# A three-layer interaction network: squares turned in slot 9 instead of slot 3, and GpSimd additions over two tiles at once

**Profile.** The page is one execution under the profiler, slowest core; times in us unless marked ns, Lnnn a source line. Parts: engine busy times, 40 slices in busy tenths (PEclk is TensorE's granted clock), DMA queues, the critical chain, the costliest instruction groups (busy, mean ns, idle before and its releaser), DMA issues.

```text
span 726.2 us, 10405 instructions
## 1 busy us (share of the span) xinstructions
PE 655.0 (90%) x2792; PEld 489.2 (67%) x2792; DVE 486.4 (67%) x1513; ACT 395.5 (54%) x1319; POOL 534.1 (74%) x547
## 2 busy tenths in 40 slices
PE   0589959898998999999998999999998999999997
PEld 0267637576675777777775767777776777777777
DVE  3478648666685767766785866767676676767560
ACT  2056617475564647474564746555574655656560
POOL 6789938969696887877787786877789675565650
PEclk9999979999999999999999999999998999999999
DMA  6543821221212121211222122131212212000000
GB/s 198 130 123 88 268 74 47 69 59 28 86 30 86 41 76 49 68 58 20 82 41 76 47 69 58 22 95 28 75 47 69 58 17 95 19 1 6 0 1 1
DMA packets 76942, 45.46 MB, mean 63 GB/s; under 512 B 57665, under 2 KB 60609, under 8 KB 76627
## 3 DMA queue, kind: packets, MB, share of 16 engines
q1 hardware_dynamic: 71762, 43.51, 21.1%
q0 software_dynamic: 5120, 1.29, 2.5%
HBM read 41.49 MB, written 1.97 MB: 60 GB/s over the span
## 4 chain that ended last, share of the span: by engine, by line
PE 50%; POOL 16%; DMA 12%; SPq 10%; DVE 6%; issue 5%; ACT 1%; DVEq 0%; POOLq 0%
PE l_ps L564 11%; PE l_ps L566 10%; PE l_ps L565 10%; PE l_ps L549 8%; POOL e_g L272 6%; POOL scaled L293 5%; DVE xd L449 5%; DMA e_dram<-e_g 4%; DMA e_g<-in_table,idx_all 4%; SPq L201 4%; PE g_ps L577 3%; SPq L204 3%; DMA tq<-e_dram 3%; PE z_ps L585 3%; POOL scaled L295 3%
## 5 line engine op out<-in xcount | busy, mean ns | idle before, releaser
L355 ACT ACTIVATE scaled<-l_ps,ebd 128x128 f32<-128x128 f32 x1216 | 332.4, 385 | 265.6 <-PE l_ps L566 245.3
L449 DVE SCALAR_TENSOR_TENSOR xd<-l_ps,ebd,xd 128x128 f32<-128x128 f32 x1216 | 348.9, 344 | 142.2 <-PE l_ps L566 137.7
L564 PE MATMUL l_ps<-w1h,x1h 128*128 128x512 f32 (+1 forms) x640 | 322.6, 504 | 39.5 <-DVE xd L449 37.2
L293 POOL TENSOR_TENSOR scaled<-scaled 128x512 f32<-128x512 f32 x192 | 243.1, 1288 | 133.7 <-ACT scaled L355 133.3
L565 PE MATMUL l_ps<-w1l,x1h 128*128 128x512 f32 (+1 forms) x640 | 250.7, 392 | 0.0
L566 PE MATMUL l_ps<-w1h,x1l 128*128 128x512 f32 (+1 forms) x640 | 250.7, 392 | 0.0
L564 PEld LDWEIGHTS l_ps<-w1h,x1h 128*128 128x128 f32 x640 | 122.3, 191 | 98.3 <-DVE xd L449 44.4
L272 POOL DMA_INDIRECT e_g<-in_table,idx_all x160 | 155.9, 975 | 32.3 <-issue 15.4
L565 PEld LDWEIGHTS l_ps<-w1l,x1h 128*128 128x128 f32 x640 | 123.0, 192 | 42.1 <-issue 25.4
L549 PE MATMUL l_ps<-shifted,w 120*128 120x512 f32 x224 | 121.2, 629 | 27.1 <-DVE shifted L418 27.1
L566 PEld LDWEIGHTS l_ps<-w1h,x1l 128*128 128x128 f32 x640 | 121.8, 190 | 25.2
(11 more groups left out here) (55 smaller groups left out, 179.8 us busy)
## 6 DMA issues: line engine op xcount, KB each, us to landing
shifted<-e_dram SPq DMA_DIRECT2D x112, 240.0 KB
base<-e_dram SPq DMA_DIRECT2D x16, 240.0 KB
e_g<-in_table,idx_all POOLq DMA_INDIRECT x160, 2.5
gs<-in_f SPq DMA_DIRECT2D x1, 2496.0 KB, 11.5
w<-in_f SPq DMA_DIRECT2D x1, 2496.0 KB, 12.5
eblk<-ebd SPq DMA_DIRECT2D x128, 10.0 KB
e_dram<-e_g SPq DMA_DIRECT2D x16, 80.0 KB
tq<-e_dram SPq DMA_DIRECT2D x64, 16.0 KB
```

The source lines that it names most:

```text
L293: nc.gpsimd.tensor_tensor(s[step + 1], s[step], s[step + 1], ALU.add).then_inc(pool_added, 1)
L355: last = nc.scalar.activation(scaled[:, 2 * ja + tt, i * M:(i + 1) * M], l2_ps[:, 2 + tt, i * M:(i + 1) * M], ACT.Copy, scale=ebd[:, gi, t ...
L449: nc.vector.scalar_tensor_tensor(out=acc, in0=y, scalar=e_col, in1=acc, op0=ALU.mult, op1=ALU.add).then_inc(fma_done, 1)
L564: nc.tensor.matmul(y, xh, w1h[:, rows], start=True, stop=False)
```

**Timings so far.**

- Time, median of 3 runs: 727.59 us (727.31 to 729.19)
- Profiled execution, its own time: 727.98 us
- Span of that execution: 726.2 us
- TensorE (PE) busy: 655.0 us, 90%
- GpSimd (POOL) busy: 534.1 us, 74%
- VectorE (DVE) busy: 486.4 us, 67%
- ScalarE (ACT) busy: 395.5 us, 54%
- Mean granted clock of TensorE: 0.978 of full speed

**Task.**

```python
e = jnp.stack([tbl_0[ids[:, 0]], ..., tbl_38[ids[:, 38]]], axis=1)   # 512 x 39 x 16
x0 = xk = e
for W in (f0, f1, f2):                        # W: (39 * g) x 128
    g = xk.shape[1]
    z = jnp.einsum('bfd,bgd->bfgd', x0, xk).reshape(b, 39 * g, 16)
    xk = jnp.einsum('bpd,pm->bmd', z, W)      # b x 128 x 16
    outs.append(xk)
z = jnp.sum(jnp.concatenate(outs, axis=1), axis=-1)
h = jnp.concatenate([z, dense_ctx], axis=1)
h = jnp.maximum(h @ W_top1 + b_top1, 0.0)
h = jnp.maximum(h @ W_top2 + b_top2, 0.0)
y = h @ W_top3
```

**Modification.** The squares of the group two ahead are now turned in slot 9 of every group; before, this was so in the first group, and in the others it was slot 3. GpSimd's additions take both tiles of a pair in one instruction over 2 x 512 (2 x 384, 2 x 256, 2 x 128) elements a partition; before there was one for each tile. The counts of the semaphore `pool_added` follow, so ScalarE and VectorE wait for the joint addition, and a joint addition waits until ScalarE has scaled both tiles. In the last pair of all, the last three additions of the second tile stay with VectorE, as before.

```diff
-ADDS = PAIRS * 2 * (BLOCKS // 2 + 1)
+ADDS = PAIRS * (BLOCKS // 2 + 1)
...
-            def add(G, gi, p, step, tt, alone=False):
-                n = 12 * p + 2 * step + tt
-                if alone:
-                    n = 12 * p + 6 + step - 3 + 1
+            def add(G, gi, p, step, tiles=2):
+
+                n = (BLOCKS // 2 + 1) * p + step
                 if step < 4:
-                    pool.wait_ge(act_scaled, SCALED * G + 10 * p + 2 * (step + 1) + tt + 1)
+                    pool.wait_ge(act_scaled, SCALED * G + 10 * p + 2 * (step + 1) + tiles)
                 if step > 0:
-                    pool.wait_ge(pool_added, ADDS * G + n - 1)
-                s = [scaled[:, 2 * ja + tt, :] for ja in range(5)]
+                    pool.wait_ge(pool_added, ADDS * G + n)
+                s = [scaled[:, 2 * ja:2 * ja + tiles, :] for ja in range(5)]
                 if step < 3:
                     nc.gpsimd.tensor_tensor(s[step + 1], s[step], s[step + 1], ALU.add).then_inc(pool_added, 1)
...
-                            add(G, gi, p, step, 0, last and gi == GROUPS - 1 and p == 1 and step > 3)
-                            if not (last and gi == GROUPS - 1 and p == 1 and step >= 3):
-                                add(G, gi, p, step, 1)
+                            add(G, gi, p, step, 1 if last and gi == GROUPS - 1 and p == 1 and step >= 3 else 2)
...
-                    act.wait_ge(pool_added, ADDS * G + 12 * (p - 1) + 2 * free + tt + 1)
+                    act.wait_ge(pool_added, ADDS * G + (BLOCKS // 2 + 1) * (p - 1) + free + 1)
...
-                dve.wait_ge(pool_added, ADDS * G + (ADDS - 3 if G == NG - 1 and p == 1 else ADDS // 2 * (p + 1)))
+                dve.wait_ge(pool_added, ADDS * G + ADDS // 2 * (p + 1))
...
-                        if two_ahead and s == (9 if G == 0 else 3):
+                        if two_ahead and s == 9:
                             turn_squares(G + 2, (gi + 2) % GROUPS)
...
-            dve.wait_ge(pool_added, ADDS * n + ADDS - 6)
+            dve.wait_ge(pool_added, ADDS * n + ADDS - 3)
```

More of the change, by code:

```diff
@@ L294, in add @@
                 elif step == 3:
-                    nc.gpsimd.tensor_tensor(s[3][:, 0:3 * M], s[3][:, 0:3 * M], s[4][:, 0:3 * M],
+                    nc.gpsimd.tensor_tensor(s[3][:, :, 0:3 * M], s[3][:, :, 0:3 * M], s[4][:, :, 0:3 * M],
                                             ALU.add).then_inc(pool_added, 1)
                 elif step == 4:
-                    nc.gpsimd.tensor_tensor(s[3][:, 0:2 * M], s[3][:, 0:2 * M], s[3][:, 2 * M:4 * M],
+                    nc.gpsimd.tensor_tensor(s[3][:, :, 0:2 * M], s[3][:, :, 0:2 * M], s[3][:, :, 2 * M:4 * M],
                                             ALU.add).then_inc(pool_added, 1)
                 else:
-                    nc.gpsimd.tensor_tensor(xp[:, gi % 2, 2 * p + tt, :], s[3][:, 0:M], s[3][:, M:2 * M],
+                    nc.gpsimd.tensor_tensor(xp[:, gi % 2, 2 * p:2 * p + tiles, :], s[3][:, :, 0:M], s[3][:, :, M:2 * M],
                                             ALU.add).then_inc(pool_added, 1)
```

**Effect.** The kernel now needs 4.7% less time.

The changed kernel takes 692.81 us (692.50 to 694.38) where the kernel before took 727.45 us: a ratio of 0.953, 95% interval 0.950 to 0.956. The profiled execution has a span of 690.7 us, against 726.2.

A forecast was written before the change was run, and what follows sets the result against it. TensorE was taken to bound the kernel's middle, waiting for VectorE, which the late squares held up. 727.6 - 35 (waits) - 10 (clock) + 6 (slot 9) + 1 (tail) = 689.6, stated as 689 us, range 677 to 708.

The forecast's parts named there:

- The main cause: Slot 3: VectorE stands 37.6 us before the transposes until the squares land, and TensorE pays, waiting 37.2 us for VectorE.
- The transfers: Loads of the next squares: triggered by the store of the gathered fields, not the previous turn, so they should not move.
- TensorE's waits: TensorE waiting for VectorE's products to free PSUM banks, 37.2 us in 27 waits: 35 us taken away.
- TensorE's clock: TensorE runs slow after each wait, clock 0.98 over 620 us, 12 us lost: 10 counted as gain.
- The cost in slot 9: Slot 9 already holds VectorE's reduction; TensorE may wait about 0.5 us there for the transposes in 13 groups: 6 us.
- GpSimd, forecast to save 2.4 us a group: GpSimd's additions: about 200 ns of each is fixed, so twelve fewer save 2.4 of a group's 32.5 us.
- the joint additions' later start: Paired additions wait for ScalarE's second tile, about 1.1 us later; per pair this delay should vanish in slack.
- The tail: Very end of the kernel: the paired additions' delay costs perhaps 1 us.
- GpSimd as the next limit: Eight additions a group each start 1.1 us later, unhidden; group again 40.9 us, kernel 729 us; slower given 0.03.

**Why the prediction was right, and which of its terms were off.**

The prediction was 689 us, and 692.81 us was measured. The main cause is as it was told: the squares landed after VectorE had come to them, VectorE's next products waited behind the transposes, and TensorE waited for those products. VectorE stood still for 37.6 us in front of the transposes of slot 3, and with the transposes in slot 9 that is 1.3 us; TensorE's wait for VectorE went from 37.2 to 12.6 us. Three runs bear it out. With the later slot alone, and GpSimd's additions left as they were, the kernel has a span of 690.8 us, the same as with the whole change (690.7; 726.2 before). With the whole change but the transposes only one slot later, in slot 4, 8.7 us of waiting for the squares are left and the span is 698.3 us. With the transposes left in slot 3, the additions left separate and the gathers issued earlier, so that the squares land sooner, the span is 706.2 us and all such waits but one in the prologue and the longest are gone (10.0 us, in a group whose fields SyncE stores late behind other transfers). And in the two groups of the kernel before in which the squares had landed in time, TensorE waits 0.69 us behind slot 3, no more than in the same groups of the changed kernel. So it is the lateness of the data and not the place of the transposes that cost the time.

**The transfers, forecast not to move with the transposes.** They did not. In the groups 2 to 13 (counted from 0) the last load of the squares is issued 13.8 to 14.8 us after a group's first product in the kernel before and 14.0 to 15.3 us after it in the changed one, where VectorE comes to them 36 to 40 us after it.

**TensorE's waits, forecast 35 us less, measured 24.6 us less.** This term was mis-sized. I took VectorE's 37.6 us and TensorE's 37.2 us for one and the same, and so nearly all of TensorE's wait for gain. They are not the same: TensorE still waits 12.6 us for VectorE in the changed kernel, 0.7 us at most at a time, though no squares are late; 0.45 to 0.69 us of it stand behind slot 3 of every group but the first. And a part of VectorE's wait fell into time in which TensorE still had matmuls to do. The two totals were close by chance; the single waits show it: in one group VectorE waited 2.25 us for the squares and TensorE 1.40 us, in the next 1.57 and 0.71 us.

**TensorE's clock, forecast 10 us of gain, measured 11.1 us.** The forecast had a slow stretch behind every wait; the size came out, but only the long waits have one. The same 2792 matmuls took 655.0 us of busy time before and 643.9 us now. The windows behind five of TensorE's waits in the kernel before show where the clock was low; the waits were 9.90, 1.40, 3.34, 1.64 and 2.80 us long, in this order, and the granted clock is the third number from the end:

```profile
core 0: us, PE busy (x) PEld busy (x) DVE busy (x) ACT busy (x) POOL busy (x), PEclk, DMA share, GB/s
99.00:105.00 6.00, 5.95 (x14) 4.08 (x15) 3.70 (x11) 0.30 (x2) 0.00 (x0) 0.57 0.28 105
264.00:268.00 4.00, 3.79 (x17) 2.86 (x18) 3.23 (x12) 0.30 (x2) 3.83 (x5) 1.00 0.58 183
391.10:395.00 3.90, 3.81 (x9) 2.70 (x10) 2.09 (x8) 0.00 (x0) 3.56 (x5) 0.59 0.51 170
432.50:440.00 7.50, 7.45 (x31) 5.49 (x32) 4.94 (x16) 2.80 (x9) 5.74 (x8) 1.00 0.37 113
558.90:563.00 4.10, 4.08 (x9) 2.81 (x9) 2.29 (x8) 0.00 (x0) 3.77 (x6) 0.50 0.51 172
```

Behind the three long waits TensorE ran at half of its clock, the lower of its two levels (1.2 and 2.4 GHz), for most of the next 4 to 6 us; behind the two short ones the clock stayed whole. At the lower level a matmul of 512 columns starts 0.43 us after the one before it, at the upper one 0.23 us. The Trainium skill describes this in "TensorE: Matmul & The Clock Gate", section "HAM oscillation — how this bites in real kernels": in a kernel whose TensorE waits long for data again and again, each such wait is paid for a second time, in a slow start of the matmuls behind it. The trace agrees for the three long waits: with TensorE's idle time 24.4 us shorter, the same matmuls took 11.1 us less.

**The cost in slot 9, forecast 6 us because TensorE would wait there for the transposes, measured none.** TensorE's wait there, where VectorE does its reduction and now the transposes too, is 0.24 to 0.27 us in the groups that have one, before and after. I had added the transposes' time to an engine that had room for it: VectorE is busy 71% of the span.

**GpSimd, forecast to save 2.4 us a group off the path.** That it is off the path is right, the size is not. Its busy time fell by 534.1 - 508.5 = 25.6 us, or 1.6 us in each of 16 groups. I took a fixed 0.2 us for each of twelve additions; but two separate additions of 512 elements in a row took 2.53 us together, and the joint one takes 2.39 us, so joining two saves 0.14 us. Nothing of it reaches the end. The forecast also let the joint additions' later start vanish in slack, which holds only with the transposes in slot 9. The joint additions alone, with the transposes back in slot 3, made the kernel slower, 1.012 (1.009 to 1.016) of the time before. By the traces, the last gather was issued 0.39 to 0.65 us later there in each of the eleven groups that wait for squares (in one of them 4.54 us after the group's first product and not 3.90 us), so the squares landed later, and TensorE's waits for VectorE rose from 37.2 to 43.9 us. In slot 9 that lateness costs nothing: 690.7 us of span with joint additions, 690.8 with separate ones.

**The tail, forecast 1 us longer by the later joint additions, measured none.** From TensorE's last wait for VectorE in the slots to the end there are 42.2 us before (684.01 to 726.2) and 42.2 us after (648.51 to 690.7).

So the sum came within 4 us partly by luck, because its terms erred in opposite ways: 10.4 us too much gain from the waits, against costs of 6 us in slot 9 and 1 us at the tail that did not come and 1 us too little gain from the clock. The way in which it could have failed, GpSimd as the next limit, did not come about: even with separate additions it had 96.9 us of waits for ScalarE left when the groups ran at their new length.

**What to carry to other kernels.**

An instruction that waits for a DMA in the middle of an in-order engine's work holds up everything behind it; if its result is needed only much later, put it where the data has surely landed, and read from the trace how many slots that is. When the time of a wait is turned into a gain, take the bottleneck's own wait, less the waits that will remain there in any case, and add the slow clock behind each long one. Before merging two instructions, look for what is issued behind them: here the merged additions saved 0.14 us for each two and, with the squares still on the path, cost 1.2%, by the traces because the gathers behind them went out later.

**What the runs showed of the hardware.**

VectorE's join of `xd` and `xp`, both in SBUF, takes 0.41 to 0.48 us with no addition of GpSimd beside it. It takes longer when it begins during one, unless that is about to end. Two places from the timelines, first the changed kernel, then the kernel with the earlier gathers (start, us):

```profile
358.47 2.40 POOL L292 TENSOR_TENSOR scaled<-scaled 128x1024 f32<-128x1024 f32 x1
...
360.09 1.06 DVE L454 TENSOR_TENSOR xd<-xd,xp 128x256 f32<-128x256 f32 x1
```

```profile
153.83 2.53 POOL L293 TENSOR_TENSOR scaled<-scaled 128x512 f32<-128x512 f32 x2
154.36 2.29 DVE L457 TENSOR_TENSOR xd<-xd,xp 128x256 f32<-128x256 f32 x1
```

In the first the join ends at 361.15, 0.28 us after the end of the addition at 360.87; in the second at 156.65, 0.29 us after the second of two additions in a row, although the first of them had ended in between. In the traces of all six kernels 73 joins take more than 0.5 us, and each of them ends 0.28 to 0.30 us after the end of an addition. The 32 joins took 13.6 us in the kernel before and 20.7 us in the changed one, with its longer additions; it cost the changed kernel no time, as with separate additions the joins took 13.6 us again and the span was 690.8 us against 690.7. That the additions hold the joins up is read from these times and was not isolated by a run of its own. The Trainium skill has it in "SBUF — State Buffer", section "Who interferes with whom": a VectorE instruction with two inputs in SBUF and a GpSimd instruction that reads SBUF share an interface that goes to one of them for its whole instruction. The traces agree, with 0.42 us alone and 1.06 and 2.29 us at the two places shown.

++++

**PROBLEM STATEMENT**
Read the listing line by line, and copy each line in which the word "concatenate" is found.

**OUTPUT BELOW**
z = jnp.sum(jnp.concatenate(outs, axis=1), axis=-1)
h = jnp.concatenate([z, dense_ctx], axis=1)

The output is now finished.